*** DATASET RECORDS ***

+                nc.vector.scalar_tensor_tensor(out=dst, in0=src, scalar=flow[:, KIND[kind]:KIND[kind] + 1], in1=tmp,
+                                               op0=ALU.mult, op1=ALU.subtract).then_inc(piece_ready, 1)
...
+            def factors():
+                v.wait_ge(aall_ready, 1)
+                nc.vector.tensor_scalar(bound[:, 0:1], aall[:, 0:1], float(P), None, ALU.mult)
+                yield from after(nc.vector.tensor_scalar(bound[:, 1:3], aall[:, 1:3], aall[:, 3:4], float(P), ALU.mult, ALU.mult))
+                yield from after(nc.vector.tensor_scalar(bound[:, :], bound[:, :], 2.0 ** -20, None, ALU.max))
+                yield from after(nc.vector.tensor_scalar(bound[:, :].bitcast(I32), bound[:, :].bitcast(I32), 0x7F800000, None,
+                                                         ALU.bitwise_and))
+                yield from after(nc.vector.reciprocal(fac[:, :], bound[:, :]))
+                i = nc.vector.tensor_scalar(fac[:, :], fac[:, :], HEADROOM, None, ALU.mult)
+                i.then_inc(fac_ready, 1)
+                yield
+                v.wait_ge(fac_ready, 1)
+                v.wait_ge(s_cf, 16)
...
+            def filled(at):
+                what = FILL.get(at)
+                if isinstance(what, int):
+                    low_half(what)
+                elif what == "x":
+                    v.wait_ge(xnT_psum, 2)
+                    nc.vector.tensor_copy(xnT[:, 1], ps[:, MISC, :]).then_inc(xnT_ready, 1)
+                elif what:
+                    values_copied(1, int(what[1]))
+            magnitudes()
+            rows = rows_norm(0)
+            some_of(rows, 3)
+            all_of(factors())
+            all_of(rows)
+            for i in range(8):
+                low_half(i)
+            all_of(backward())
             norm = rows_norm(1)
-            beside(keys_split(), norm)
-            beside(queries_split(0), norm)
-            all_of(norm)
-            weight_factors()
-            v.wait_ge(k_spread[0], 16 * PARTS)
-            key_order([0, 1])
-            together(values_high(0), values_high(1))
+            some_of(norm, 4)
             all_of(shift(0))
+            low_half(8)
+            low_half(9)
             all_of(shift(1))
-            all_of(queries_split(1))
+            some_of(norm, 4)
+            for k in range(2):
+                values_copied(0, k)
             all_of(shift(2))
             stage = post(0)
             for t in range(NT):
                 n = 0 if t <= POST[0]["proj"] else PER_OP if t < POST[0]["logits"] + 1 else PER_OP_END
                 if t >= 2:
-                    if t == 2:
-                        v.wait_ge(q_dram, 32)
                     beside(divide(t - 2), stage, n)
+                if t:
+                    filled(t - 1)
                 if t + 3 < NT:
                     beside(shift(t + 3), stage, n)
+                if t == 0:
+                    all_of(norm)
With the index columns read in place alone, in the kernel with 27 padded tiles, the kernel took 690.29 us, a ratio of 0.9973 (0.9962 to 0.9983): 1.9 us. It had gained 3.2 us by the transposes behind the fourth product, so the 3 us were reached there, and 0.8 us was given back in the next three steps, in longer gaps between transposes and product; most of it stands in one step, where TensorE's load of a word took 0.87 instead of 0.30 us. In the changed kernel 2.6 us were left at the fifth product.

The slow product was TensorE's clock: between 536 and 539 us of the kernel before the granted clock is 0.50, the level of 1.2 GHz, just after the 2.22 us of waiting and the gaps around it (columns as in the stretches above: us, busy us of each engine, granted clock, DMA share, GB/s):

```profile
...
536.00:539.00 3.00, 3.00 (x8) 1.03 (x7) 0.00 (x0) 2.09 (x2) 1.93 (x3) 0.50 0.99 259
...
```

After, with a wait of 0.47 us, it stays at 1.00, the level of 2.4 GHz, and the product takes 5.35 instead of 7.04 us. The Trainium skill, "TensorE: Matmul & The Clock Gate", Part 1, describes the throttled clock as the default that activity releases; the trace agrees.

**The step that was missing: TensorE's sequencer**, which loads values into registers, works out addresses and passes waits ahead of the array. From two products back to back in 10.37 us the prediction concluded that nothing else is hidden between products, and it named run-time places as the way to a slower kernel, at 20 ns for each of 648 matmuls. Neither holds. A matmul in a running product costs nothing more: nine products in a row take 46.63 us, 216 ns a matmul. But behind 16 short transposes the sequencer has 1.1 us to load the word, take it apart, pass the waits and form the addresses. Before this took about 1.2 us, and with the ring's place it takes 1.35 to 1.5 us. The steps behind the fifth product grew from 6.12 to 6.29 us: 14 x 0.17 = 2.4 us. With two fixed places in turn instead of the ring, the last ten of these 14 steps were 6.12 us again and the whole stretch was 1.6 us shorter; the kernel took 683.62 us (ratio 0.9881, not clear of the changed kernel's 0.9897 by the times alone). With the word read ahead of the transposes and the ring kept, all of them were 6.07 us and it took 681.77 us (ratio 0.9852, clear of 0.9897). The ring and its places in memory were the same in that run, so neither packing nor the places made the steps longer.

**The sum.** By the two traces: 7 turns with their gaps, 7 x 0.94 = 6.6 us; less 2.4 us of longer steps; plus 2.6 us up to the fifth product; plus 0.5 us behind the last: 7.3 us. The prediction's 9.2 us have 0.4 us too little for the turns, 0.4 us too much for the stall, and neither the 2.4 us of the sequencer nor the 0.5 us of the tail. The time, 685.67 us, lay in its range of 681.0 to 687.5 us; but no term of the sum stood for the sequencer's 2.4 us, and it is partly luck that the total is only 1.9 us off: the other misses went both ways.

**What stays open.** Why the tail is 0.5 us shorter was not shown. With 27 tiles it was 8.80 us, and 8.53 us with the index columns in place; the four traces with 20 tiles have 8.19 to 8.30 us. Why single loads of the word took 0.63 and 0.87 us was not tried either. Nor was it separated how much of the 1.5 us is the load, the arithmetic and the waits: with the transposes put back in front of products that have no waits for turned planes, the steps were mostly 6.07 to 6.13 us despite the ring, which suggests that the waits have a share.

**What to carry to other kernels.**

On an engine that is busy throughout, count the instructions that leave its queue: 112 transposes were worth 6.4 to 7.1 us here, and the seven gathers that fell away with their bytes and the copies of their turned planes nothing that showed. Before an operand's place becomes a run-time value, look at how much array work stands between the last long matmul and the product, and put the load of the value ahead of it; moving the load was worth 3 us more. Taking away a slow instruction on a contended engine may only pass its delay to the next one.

*** End of DATASET RECORDS ***

- _TRY IT_: Say each line again exactly as it appears above.

- _WRITTEN ANSWER_:
+                nc.vector.scalar_tensor_tensor(out=dst, in0=src, scalar=flow[:, KIND[kind]:KIND[kind] + 1], in1=tmp,
+                                               op0=ALU.mult, op1=ALU.subtract).then_inc(piece_ready, 1)
...
+            def factors():
+                v.wait_ge(aall_ready, 1)
+                nc.vector.tensor_scalar(bound[:, 0:1], aall[:, 0:1], float(P), None, ALU.mult)
+                yield from after(nc.vector.tensor_scalar(bound[:, 1:3], aall[:, 1:3], aall[:, 3:4], float(P), ALU.mult, ALU.mult))
+                yield from after(nc.vector.tensor_scalar(bound[:, :], bound[:, :], 2.0 ** -20, None, ALU.max))
+                yield from after(nc.vector.tensor_scalar(bound[:, :].bitcast(I32), bound[:, :].bitcast(I32), 0x7F800000, None,
+                                                         ALU.bitwise_and))
+                yield from after(nc.vector.reciprocal(fac[:, :], bound[:, :]))
+                i = nc.vector.tensor_scalar(fac[:, :], fac[:, :], HEADROOM, None, ALU.mult)
+                i.then_inc(fac_ready, 1)
+                yield
+                v.wait_ge(fac_ready, 1)
+                v.wait_ge(s_cf, 16)
...
+            def filled(at):
+                what = FILL.get(at)
+                if isinstance(what, int):
+                    low_half(what)
+                elif what == "x":
+                    v.wait_ge(xnT_psum, 2)
+                    nc.vector.tensor_copy(xnT[:, 1], ps[:, MISC, :]).then_inc(xnT_ready, 1)
+                elif what:
+                    values_copied(1, int(what[1]))
+            magnitudes()
+            rows = rows_norm(0)
+            some_of(rows, 3)
+            all_of(factors())
+            all_of(rows)
+            for i in range(8):
+                low_half(i)
+            all_of(backward())
             norm = rows_norm(1)
-            beside(keys_split(), norm)
-            beside(queries_split(0), norm)
-            all_of(norm)
-            weight_factors()
-            v.wait_ge(k_spread[0], 16 * PARTS)
-            key_order([0, 1])
-            together(values_high(0), values_high(1))
+            some_of(norm, 4)
             all_of(shift(0))
+            low_half(8)
+            low_half(9)
             all_of(shift(1))
-            all_of(queries_split(1))
+            some_of(norm, 4)
+            for k in range(2):
+                values_copied(0, k)
             all_of(shift(2))
             stage = post(0)
             for t in range(NT):
                 n = 0 if t <= POST[0]["proj"] else PER_OP if t < POST[0]["logits"] + 1 else PER_OP_END
                 if t >= 2:
-                    if t == 2:
-                        v.wait_ge(q_dram, 32)
                     beside(divide(t - 2), stage, n)
+                if t:
+                    filled(t - 1)
                 if t + 3 < NT:
                     beside(shift(t + 3), stage, n)
+                if t == 0:
+                    all_of(norm)
With the index columns read in place alone, in the kernel with 27 padded tiles, the kernel took 690.29 us, a ratio of 0.9973 (0.9962 to 0.9983): 1.9 us. It had gained 3.2 us by the transposes behind the fourth product, so the 3 us were reached there, and 0.8 us was given back in the next three steps, in longer gaps between transposes and product; most of it stands in one step, where TensorE's load of a word took 0.87 instead of 0.30 us. In the changed kernel 2.6 us were left at the fifth product.

The slow product was TensorE's clock: between 536 and 539 us of the kernel before the granted clock is 0.50, the level of 1.2 GHz, just after the 2.22 us of waiting and the gaps around it (columns as in the stretches above: us, busy us of each engine, granted clock, DMA share, GB/s):

```profile
...
536.00:539.00 3.00, 3.00 (x8) 1.03 (x7) 0.00 (x0) 2.09 (x2) 1.93 (x3) 0.50 0.99 259
...
```

After, with a wait of 0.47 us, it stays at 1.00, the level of 2.4 GHz, and the product takes 5.35 instead of 7.04 us. The Trainium skill, "TensorE: Matmul & The Clock Gate", Part 1, describes the throttled clock as the default that activity releases; the trace agrees.

**The step that was missing: TensorE's sequencer**, which loads values into registers, works out addresses and passes waits ahead of the array. From two products back to back in 10.37 us the prediction concluded that nothing else is hidden between products, and it named run-time places as the way to a slower kernel, at 20 ns for each of 648 matmuls. Neither holds. A matmul in a running product costs nothing more: nine products in a row take 46.63 us, 216 ns a matmul. But behind 16 short transposes the sequencer has 1.1 us to load the word, take it apart, pass the waits and form the addresses. Before this took about 1.2 us, and with the ring's place it takes 1.35 to 1.5 us. The steps behind the fifth product grew from 6.12 to 6.29 us: 14 x 0.17 = 2.4 us. With two fixed places in turn instead of the ring, the last ten of these 14 steps were 6.12 us again and the whole stretch was 1.6 us shorter; the kernel took 683.62 us (ratio 0.9881, not clear of the changed kernel's 0.9897 by the times alone). With the word read ahead of the transposes and the ring kept, all of them were 6.07 us and it took 681.77 us (ratio 0.9852, clear of 0.9897). The ring and its places in memory were the same in that run, so neither packing nor the places made the steps longer.

**The sum.** By the two traces: 7 turns with their gaps, 7 x 0.94 = 6.6 us; less 2.4 us of longer steps; plus 2.6 us up to the fifth product; plus 0.5 us behind the last: 7.3 us. The prediction's 9.2 us have 0.4 us too little for the turns, 0.4 us too much for the stall, and neither the 2.4 us of the sequencer nor the 0.5 us of the tail. The time, 685.67 us, lay in its range of 681.0 to 687.5 us; but no term of the sum stood for the sequencer's 2.4 us, and it is partly luck that the total is only 1.9 us off: the other misses went both ways.

**What stays open.** Why the tail is 0.5 us shorter was not shown. With 27 tiles it was 8.80 us, and 8.53 us with the index columns in place; the four traces with 20 tiles have 8.19 to 8.30 us. Why single loads of the word took 0.63 and 0.87 us was not tried either. Nor was it separated how much of the 1.5 us is the load, the arithmetic and the waits: with the transposes put back in front of products that have no waits for turned planes, the steps were mostly 6.07 to 6.13 us despite the ring, which suggests that the waits have a share.

**What to carry to other kernels.**

On an engine that is busy throughout, count the instructions that leave its queue: 112 transposes were worth 6.4 to 7.1 us here, and the seven gathers that fell away with their bytes and the copies of their turned planes nothing that showed. Before an operand's place becomes a run-time value, look at how much array work stands between the last long matmul and the product, and put the load of the value ahead of it; moving the load was worth 3 us more. Taking away a slow instruction on a contended engine may only pass its delay to the next one.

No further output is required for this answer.